Literature DB >> 21557738

The flavonoid scaffold as a template for the design of modulators of the vascular Ca(v) 1.2 channels.

S Saponara1, E Carosati, P Mugnai, G Sgaragli, F Fusi.   

Abstract

BACKGROUND AND
PURPOSE: Previous studies have pointed to the plant flavonoids myricetin and quercetin as two structurally related stimulators of vascular Ca(v) 1.2 channel current (I(Ca1.2) ). Here we have tested the proposition that the flavonoid structure confers the ability to modulate Ca(v) 1.2 channels. EXPERIMENTAL APPROACH: Twenty-four flavonoids were analysed for their effects on I(Ca1.2) in rat tail artery myocytes, using the whole-cell patch-clamp method. KEY
RESULTS: Most of the flavonoids stimulated or inhibited I(Ca1.2) in a concentration- and voltage-dependent manner with EC(50) values ranging between 4.4 µM (kaempferol) and 16.0 µM (myricetin) for the stimulators and IC(50) values between 13.4 µM (galangin) and 100 µM [(±)-naringenin] for the inhibitors. Key structural requirements for I(Ca1.2) stimulatory activity were the double bond between C2 and C3 and the hydroxylation pattern on the flavonoid scaffold, the latter also determining the molecular charge, as shown by molecular modelling techniques. Absence of OH groups in the B ring was key in I(Ca1.2) inhibition. The functional interaction between quercetin and either the stimulator myricetin or the antagonists resokaempferol, crysin, genistein, and 5,7,2'-trihydroxyflavone revealed that quercetin expressed the highest apparent affinity, in the low µM range, for Ca(v) 1.2 channels.

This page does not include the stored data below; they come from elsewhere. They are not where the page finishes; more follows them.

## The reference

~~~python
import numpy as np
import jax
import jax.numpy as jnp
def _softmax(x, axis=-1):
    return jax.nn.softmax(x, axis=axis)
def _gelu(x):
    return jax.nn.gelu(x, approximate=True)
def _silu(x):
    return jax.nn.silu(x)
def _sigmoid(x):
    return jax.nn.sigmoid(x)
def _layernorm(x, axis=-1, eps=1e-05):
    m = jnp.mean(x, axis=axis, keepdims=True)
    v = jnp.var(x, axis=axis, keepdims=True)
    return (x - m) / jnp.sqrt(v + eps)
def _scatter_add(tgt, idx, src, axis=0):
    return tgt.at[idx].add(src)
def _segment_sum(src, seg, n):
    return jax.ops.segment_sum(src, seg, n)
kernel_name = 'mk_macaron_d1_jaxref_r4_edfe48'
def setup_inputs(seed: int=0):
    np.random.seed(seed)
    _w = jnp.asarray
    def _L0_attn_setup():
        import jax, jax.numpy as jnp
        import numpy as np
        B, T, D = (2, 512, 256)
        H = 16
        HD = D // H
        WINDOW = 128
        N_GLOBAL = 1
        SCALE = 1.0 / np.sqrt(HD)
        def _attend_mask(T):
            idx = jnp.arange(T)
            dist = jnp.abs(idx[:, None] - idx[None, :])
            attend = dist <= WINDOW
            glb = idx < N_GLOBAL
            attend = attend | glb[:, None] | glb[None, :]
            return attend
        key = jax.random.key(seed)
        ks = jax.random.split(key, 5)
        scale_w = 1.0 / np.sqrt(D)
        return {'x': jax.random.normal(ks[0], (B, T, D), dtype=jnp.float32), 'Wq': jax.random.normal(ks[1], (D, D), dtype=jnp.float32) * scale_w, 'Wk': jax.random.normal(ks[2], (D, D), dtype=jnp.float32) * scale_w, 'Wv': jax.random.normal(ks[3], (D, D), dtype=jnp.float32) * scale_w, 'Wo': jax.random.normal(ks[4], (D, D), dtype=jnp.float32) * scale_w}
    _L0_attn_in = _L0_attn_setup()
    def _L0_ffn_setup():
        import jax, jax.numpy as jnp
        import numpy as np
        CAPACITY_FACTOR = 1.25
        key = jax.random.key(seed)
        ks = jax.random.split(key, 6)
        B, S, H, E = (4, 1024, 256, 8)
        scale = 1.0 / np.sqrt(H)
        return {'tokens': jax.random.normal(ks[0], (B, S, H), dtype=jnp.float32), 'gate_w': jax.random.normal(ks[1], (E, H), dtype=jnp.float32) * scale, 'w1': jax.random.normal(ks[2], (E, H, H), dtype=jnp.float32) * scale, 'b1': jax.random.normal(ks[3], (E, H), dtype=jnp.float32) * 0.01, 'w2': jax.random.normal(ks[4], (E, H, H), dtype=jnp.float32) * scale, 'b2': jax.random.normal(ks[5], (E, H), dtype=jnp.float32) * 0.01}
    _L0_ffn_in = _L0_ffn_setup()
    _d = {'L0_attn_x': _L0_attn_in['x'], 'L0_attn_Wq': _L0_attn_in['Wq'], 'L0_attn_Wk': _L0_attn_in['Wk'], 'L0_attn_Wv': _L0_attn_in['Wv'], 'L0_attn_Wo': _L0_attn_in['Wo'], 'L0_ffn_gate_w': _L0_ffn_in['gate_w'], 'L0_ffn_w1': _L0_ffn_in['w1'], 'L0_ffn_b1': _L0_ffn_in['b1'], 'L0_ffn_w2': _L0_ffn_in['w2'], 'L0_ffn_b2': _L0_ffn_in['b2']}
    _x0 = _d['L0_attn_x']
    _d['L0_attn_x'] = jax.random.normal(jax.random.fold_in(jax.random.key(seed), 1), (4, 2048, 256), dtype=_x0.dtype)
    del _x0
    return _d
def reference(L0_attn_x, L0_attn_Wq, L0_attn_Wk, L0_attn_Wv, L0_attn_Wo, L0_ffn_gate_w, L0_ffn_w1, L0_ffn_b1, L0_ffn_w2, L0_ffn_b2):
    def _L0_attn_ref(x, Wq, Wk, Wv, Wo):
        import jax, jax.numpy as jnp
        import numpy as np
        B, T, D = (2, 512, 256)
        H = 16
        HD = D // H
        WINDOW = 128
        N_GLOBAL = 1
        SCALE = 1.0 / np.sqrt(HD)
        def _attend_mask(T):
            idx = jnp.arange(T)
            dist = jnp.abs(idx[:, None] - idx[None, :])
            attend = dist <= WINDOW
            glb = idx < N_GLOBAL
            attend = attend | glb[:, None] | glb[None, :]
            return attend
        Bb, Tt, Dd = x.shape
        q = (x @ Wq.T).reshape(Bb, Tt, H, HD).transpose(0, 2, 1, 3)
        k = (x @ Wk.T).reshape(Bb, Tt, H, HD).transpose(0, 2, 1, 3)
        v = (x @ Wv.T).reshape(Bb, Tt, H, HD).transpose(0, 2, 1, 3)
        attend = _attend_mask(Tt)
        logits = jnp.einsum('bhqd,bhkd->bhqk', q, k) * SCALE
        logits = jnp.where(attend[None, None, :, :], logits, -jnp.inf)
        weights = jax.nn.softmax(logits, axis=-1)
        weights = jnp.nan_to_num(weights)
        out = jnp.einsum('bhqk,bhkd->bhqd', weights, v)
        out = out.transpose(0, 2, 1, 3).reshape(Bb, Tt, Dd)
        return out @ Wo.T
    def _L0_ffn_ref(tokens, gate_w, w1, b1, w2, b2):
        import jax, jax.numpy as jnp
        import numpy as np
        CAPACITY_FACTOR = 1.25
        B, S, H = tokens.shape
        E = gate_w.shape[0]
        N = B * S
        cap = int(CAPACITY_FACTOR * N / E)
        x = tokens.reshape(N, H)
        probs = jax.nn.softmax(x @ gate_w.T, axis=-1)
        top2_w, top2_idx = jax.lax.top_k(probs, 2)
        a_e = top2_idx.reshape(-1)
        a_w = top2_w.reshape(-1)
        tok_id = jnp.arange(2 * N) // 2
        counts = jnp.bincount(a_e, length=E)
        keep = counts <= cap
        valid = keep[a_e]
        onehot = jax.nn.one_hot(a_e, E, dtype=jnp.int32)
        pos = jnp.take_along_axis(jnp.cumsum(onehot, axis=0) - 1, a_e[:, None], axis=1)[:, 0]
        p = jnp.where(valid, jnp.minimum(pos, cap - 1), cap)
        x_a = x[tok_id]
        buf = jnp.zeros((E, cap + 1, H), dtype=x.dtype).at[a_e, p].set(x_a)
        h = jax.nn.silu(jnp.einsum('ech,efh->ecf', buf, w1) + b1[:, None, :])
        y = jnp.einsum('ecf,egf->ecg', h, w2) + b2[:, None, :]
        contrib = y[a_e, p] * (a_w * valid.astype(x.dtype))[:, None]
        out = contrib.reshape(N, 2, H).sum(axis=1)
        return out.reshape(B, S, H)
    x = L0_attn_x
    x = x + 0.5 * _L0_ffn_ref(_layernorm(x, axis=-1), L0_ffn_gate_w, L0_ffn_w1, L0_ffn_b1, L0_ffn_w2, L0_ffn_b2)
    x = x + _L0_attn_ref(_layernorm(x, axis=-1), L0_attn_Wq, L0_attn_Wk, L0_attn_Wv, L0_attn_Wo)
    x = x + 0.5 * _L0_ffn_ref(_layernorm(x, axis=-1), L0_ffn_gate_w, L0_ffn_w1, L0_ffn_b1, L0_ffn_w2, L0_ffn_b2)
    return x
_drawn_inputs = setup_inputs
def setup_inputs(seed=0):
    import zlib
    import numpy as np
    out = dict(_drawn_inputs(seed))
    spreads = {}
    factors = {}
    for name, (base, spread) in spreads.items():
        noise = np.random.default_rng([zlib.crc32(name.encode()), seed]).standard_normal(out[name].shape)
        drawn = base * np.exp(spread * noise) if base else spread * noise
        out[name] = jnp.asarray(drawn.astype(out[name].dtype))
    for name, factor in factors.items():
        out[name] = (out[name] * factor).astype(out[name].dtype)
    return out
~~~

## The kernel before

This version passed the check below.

Neither protein tyrosine kinase nor protein kinase Cα were involved in quercetin-induced stimulation of I(Ca1.2). CONCLUSIONS AND IMPLICATIONS: Quercetin-like plant flavonoids were active on vascular Ca(v)1.2 channels. Thus, the flavonoid scaffold may be a template for the design of novel modulators of vascular smooth muscle Ca(v)1.2 channels, valuable for the treatment of hypertension and stroke.
© 2011 The Authors. British Journal of Pharmacology © 2011 The British Pharmacological Society.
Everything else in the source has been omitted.